How do memory barriers achieve thread-safety?


In C#10 in a Nutshell, Joseph Albahari writes:

A memory barrier is a “fence” through which the effects of reordering and caching cannot penetrate.

This applies not just to locks but to all synchronization constructs. So, if your use of a signaling construct, for instance, ensures that just one thread reads/writes a variable at a time, you don’t need to lock. Hence, the following code is thread-safe without locking around x

while giving this example:

var signal = new ManualResetEvent (false);
int x = 0;
new Thread (() => { x++; signal.Set(); }).Start();
signal.WaitOne();
Console.WriteLine (x); // 1 (always)

x++ isn't supposed to be thread-safe (this question). What I get from the above quote is that x++ is made thread-safe by doing this implicitly in code:

Thread.MemoryBarrier();
x++;
Thread.MemoryBarrier();

My questions is:

  1. How does a memory barrier really achieve thread-safety by just preventing reordering and caching?
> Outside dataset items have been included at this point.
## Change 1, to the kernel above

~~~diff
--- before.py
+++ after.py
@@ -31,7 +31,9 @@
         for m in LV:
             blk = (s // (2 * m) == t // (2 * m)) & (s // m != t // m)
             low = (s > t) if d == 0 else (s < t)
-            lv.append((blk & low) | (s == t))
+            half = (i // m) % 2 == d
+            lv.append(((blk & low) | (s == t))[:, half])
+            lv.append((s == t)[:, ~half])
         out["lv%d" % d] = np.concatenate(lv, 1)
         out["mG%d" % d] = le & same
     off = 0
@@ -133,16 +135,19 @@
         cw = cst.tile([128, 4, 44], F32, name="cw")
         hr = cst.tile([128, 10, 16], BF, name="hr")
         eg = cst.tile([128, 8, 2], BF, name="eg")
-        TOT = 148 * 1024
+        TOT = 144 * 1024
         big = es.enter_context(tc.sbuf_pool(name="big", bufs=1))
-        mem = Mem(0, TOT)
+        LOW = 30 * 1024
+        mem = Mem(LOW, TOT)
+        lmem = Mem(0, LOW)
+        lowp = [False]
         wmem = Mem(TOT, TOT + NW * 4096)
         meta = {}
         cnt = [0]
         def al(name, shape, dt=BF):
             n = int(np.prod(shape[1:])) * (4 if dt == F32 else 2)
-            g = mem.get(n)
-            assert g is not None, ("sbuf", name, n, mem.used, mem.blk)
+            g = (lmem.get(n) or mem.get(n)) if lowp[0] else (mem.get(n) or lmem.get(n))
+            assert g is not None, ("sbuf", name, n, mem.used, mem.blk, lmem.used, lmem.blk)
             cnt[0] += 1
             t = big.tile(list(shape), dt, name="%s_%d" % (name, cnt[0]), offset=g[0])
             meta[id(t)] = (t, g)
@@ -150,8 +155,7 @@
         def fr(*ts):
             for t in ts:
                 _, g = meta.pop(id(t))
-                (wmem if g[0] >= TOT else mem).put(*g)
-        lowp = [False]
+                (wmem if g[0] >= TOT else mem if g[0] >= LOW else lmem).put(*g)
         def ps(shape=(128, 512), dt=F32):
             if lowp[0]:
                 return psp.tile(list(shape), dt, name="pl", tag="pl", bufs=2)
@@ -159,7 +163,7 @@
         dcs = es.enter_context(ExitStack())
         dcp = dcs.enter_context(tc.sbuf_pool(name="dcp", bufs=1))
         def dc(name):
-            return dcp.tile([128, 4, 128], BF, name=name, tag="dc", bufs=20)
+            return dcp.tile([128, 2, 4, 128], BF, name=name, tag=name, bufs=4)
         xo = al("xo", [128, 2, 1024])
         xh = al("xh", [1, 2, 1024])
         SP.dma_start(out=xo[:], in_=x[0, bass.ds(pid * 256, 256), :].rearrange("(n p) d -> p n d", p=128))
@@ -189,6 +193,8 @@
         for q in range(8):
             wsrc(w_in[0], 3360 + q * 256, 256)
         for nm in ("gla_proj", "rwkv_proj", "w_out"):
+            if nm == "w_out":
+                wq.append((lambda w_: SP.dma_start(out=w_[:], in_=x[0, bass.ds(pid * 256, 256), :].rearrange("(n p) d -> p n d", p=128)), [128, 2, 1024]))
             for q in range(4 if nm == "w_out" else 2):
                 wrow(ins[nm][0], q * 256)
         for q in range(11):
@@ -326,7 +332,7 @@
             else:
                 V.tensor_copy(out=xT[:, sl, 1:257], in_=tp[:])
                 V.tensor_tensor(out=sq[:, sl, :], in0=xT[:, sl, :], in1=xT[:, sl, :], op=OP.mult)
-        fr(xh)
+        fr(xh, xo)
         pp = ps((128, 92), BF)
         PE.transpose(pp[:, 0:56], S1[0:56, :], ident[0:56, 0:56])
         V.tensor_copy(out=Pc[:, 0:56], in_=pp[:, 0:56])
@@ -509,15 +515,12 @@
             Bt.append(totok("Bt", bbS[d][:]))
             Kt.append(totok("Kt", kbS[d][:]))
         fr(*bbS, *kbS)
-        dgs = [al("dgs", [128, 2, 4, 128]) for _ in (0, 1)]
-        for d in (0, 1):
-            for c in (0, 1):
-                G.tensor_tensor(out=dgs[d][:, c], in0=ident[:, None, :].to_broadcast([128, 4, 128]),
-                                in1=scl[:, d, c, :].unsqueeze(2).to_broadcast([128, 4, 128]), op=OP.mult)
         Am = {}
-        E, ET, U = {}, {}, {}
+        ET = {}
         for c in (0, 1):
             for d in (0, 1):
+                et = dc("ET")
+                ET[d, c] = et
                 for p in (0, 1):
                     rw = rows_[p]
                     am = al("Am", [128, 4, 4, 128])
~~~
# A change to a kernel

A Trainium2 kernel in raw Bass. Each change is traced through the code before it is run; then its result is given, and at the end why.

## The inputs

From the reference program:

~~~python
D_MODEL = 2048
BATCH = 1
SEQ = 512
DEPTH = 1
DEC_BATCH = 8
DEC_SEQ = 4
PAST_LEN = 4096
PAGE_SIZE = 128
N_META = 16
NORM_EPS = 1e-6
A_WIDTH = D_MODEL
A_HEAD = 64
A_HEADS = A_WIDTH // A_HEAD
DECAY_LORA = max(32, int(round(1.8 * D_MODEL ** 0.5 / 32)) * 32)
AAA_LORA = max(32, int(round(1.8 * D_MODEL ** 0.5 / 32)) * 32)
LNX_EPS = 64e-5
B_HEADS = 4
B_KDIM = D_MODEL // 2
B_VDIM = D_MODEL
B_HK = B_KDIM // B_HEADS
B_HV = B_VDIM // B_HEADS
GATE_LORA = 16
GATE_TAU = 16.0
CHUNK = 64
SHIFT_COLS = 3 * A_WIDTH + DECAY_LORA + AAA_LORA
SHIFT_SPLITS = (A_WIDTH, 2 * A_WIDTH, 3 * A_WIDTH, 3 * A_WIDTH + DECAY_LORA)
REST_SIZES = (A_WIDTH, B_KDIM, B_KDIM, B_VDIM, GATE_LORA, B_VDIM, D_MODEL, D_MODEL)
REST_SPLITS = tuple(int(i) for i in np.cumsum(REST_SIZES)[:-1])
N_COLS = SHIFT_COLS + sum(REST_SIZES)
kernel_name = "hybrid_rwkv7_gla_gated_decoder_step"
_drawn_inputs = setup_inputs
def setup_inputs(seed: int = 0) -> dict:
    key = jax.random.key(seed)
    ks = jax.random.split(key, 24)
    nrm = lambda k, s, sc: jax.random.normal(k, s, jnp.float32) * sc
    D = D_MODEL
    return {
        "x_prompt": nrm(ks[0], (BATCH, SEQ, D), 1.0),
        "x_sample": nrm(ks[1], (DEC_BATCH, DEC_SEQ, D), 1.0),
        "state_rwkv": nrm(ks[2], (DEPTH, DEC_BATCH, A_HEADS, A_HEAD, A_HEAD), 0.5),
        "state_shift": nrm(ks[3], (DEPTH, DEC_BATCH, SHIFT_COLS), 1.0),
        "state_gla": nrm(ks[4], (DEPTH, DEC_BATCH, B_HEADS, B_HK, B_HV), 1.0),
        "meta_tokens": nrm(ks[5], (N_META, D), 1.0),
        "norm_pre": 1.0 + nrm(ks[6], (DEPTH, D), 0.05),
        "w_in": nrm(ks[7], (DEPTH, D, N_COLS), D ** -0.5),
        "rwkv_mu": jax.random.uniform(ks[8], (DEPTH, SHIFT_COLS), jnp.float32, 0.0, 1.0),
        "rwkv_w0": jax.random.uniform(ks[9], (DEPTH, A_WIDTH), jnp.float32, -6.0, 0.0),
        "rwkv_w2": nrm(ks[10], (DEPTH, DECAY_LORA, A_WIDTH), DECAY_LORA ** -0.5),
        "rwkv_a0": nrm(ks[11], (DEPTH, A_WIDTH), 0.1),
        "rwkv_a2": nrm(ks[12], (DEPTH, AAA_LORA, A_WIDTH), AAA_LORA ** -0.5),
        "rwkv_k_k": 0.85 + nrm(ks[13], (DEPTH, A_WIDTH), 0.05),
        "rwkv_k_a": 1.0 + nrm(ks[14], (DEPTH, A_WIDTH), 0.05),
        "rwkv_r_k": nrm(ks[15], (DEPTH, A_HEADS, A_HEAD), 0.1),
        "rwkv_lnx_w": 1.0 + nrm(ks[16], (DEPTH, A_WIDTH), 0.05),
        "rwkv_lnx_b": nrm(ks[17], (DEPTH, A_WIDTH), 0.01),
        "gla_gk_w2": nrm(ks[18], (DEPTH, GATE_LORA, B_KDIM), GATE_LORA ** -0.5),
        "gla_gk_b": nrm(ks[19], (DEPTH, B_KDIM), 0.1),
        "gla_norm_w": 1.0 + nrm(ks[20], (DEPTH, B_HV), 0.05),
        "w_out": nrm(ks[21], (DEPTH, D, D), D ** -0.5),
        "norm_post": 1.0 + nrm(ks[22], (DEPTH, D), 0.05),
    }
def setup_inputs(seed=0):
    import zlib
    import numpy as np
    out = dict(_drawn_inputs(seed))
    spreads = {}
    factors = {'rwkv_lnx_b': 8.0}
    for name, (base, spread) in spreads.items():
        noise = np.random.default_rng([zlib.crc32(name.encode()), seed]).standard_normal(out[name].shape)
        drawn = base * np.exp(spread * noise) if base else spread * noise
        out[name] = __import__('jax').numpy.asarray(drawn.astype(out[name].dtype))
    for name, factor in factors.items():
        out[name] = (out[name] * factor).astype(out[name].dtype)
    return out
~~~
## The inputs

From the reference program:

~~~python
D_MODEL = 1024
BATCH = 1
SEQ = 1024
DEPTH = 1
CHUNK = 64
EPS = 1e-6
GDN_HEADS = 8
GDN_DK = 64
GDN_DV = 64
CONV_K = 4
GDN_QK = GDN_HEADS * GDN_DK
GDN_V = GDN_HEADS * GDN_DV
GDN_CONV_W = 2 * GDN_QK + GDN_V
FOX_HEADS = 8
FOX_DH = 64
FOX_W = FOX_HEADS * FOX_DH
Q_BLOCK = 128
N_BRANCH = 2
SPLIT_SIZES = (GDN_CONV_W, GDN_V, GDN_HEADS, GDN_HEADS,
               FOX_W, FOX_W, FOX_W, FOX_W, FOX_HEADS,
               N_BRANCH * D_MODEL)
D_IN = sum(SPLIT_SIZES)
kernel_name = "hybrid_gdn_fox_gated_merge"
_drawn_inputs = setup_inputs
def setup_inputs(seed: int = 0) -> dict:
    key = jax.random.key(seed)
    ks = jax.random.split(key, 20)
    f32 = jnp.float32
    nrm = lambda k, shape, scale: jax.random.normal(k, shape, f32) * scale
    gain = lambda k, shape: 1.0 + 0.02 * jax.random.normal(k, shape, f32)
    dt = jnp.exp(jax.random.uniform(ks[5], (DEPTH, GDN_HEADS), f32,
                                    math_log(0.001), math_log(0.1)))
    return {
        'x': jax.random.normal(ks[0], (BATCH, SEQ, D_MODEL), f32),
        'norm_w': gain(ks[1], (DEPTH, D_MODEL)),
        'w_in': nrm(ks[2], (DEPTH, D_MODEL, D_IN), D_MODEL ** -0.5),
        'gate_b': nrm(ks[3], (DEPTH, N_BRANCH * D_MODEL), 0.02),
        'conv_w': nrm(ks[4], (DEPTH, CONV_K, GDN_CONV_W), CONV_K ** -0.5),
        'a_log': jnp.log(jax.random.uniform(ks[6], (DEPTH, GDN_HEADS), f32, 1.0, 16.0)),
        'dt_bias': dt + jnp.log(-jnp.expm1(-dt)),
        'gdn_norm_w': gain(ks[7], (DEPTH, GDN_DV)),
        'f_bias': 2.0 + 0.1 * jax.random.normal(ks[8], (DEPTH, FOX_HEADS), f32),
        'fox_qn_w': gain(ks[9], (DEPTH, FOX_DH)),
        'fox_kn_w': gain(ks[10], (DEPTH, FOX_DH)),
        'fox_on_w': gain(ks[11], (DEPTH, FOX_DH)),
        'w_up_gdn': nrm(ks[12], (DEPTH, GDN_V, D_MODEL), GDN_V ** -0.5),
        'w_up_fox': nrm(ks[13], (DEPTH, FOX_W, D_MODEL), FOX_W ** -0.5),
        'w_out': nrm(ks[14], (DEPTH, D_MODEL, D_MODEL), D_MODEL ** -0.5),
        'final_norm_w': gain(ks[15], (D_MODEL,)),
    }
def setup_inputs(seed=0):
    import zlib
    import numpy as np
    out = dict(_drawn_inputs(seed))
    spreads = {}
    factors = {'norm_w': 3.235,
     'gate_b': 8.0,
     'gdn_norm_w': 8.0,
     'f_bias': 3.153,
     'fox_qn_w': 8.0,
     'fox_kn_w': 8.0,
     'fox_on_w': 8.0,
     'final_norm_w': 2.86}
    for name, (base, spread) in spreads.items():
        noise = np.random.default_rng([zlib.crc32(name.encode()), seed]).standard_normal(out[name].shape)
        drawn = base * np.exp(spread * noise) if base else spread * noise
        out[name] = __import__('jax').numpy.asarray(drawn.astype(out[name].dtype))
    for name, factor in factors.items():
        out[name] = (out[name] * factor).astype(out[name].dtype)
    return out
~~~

  2. Where exactly would all the implicit MemoryBarriers() be placed in the code sample?


Solution

  • How does a memory barrier really achieve thread-safety by just preventing reordering and caching?

    In Joseph Albahari's example, the implicit memory barriers don't achieve thread-safety by themselves. They are part of a greater mechanism, that also includes signaling. Remove either the barriers or the signaling, and you are left with a buggy mechanism. In order to get the desirable thread-safety, both components should coexist. The signaling ensures that one thread will wait until the other sends the signal that is has done incrementing the x. The memory barrier ensures that the compiler/Jitter/processor will not try to optimize the operation by reordering instructions and moving them from one side of the barrier to the other. Signaling is about threads, and barriers are about memory access.

    Where exactly would all the implicit MemoryBarriers() be placed in the code sample?

    There are two barriers.

    • One is placed before the signal.Set();, to prevent the compiler/Jitter/processor from reordering the x++ instructions, and moving them after the signal.Set();.
    • Another one is placed after the signal.WaitOne();, to prevent the compiler/Jitter/processor from reordering the reading of x (in the Console.WriteLine(x);), and moving it before the signal.WaitOne();.